The program is executed on Intel(R) Xeon(R) Gold 6226 CPU @ 2.70GHz. It seems that the program only occupies 1 physical core from htop.

Is this speed normal? How can I utilize multi-cores to speed up it?

This is normal. The Auto-tuning measures the candidate configs directly on the target device, which is GPU in your case. Since you have only one GPU, all 1,500 trials are performed sequentially and every tasks are also performed sequentially. The only way to speed it up at this moment is enabling distributed tuning with multiple GPUs or multiple machines.

I feel confused that both CPU and GPUs are not busy during tuning.

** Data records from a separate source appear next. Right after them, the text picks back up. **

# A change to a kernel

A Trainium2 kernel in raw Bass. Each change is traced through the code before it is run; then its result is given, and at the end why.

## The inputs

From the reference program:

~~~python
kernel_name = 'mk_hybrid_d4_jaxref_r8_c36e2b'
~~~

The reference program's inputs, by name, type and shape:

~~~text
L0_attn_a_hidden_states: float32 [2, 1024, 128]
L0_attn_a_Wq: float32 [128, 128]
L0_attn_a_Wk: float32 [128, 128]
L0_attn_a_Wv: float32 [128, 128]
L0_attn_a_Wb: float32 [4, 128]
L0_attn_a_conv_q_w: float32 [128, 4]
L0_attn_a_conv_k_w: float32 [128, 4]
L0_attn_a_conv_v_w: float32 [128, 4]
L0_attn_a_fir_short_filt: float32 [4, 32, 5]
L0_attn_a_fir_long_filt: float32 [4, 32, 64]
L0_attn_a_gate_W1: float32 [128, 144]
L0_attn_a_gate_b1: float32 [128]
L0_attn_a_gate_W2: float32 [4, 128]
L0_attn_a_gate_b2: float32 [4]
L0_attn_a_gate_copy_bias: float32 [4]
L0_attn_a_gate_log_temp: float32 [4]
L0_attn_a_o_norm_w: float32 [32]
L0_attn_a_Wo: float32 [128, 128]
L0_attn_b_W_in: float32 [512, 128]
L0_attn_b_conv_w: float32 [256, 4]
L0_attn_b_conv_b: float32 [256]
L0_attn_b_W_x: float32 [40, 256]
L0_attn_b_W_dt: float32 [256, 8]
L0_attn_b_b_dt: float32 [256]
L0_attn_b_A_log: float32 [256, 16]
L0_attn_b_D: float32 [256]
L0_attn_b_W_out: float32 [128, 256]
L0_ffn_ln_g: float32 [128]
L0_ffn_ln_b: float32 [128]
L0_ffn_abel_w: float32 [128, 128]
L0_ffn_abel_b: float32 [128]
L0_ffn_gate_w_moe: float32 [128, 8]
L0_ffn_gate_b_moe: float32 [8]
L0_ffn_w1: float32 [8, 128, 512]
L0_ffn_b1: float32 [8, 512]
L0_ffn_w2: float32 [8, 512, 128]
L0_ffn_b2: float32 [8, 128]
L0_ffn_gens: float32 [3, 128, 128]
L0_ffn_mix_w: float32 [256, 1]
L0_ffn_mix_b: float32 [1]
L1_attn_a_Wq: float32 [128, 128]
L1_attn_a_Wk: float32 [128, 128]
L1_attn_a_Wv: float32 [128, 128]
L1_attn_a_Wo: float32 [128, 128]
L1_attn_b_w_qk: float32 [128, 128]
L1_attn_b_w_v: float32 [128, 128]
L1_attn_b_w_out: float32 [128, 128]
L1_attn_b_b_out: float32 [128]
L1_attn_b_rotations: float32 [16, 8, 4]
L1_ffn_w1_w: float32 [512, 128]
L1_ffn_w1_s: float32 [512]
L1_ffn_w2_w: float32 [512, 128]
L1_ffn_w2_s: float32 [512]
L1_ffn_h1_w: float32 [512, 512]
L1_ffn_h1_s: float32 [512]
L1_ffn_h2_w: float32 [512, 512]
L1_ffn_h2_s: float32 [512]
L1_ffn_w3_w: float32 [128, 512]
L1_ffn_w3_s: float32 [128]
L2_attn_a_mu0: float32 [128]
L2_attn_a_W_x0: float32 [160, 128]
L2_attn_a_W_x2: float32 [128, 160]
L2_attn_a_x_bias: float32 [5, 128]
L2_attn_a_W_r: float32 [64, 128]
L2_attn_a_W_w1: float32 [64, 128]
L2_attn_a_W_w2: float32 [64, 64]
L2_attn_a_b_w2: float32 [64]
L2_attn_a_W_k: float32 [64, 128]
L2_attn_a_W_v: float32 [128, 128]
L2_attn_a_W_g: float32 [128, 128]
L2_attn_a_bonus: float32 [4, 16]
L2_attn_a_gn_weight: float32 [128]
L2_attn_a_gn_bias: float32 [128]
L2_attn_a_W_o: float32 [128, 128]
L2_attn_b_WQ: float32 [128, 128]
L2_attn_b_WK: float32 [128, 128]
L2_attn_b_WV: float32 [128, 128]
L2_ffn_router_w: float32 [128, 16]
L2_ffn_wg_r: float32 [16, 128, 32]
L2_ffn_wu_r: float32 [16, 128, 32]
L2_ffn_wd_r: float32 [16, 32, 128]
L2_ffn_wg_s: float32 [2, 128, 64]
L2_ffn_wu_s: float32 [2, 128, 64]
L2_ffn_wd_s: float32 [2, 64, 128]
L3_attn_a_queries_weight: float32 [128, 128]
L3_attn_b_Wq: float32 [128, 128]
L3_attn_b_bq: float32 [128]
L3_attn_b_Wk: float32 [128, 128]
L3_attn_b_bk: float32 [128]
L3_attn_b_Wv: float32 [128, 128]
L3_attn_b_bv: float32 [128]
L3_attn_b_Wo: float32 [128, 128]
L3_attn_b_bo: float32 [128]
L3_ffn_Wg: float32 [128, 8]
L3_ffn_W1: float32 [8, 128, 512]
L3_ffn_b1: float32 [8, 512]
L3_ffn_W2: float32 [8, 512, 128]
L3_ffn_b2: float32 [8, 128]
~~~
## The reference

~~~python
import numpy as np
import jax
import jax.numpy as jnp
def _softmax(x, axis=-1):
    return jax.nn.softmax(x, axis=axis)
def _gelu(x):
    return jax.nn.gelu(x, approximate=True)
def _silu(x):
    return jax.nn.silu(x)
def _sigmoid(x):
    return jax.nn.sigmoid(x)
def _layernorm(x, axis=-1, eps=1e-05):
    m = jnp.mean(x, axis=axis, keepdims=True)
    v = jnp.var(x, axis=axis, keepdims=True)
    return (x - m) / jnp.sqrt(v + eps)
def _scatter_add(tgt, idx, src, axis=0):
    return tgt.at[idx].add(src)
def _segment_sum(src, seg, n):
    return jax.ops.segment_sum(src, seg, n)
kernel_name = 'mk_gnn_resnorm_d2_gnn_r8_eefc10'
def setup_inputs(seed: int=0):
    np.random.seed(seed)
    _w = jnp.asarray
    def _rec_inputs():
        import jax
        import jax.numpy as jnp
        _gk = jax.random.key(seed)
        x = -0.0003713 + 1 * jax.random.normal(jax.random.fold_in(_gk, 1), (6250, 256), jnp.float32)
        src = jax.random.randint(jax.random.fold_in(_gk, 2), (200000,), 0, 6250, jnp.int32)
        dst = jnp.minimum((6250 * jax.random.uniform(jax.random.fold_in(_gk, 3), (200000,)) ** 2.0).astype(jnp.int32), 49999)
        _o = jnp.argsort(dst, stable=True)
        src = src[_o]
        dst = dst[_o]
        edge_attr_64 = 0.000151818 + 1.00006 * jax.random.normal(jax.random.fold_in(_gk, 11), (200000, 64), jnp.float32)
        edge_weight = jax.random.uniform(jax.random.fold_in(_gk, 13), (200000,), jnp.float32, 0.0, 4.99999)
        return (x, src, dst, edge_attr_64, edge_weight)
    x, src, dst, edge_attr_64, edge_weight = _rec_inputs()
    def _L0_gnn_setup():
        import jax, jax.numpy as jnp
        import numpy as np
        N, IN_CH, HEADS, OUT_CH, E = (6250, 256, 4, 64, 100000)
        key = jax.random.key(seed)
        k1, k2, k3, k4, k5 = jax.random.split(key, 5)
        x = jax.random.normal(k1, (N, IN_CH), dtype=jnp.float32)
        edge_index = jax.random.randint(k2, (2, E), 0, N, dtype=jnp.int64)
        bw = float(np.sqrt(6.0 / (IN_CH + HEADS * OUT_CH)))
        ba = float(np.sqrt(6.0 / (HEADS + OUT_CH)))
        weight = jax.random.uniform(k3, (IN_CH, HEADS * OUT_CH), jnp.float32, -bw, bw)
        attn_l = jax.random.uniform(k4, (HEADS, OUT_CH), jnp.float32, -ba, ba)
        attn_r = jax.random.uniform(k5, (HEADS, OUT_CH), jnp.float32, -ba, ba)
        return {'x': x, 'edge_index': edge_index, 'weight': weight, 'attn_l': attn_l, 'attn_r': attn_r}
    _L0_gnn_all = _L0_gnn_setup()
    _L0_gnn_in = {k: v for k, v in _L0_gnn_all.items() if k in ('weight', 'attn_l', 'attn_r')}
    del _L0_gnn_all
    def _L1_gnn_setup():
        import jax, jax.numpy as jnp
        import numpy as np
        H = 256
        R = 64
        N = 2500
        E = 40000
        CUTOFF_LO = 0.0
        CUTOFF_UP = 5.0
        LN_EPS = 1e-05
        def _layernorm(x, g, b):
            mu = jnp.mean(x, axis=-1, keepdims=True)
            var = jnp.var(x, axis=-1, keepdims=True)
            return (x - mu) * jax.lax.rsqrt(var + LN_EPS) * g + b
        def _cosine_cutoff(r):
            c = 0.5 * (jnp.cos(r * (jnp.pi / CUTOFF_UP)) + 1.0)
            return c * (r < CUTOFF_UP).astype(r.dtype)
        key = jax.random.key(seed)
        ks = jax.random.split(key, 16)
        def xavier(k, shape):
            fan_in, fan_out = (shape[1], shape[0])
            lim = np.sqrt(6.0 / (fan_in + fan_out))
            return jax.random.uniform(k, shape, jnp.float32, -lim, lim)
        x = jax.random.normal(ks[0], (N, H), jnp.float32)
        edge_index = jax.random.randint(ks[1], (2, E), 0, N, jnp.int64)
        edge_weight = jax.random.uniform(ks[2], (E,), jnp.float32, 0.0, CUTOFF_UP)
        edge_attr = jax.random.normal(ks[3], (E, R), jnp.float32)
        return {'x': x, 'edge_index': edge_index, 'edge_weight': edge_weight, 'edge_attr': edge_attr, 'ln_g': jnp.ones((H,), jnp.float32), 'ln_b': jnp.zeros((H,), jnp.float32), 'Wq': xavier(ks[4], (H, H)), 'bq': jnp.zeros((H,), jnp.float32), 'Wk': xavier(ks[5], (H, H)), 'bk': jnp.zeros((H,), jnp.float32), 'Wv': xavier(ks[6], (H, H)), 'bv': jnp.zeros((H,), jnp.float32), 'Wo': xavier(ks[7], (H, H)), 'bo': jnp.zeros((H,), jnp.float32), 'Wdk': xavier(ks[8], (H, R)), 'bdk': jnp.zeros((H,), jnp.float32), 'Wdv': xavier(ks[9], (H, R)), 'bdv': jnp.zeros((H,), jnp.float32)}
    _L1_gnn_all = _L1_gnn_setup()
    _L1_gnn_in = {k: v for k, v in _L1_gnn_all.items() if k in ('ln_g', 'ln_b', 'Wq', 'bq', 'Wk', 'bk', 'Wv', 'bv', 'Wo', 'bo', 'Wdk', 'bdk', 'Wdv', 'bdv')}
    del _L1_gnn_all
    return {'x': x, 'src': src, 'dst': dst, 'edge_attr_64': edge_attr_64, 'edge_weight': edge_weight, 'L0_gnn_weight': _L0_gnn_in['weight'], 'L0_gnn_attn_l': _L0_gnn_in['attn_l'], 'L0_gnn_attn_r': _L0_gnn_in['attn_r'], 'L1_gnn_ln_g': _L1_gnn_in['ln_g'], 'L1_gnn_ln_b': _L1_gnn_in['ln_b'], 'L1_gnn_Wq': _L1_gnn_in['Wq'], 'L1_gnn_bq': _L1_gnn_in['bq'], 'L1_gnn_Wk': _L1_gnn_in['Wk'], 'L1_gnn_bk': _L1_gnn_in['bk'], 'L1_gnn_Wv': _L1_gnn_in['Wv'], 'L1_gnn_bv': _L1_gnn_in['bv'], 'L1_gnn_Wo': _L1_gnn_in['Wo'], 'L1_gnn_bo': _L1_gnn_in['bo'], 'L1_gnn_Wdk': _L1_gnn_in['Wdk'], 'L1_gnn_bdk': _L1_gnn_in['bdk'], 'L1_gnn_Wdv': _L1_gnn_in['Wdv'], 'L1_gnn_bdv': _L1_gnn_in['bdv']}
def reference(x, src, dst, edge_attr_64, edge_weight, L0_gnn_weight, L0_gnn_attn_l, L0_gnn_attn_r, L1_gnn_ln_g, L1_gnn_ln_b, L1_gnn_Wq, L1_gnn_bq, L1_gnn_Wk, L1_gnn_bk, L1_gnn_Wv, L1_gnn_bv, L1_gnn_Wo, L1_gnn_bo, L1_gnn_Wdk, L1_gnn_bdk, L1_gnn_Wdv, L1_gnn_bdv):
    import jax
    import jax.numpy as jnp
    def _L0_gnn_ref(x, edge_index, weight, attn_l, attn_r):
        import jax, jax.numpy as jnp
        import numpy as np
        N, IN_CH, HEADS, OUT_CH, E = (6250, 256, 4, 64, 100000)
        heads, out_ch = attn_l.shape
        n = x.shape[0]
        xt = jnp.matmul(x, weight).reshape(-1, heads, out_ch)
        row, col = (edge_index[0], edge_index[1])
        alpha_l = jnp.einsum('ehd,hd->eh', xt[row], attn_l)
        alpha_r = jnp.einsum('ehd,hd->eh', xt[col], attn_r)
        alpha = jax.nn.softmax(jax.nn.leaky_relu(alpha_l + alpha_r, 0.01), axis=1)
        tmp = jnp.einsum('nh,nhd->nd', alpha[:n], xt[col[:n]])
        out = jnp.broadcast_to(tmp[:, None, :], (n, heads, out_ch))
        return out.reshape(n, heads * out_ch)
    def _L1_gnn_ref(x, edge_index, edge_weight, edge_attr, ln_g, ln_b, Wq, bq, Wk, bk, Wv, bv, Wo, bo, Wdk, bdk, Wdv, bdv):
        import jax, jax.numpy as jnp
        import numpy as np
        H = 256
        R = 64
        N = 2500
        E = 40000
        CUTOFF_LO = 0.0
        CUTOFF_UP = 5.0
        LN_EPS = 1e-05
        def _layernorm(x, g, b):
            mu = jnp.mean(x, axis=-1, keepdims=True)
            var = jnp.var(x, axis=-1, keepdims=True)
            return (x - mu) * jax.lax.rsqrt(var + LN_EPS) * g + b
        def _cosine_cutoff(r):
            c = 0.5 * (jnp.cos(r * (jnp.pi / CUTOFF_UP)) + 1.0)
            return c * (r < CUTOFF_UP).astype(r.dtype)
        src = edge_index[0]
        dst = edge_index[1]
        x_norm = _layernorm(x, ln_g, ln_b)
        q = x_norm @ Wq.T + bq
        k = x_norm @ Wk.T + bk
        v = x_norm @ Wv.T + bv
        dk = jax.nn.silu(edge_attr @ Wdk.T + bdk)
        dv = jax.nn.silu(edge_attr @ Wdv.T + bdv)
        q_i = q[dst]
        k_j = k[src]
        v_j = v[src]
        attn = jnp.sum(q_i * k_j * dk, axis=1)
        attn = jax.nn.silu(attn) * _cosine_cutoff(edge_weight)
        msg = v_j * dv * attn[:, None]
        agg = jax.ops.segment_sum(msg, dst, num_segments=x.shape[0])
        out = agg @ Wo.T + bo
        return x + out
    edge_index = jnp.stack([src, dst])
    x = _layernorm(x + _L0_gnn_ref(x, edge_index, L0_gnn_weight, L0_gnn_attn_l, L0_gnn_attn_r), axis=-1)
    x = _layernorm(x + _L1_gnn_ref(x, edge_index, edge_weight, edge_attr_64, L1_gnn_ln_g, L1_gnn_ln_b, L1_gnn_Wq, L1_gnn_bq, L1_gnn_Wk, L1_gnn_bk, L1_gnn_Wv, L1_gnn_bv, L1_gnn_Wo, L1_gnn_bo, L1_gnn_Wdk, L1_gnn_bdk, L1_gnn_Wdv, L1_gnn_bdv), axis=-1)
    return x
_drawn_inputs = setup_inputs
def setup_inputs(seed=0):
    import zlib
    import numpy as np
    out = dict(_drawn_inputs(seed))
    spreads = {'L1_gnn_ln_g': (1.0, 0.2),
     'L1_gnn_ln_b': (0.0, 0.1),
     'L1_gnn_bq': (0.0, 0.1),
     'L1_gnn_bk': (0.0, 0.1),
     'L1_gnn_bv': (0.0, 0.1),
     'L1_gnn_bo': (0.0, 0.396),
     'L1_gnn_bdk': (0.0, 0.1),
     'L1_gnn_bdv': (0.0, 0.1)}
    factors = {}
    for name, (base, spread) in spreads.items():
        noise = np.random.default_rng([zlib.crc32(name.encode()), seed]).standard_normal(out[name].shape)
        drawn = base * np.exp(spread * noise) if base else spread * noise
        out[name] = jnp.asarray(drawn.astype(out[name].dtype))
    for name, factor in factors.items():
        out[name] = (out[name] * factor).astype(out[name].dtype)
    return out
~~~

Actually I register five NVIDIA T4, following the steps from the tutorial, but the nvidia-smi shows most of time the GPUs are free and only one GPU is used which looks strange.

Here is my code snippet:

 #### DEVICE CONFIG ####
 target = tvm.target.cuda()

 #### TUNING OPTION ####
 network = 'aa'
 log_file = "%s.log" % network
 dtype = 'float32'

 tuning_option = {
     'log_filename': log_file,

     'tuner': 'xgb',
     'n_trial': 1500,
     'early_stopping': 400,

     'measure_option': autotvm.measure_option(
         builder=autotvm.LocalBuilder(timeout=10),
         #runner=autotvm.LocalRunner(number=20, repeat=3, timeout=4, min_repeat_ms=150),
         runner=autotvm.RPCRunner(
             'T4',  # change the device key to your key
             '0.0.0.0', 9190,
             number=20, repeat=3, timeout=4, min_repeat_ms=150)
     ),
 }
 def tune_tasks(tasks,
                measure_option,
                tuner='xgb',
                n_trial=1000,
                early_stopping=None,
                log_filename='tuning.log',
                use_transfer_learning=True):

     # create tmp log file
     tmp_log_file = log_filename + ".tmp"
     if os.path.exists(tmp_log_file):
         os.remove(tmp_log_file)

     for i, tsk in enumerate(reversed(tasks)):
         prefix = "[Task %2d/%2d] " %(i+1, len(tasks))

         # create tuner
         if tuner == 'xgb' or tuner == 'xgb-rank':
             tuner_obj = XGBTuner(tsk, loss_type='rank')
         elif tuner == 'ga':
             tuner_obj = GATuner(tsk, pop_size=100)
         elif tuner == 'random':
             tuner_obj = RandomTuner(tsk)
         elif tuner == 'gridsearch':
             tuner_obj = GridSearchTuner(tsk)
         else:
             raise ValueError("Invalid tuner: " + tuner)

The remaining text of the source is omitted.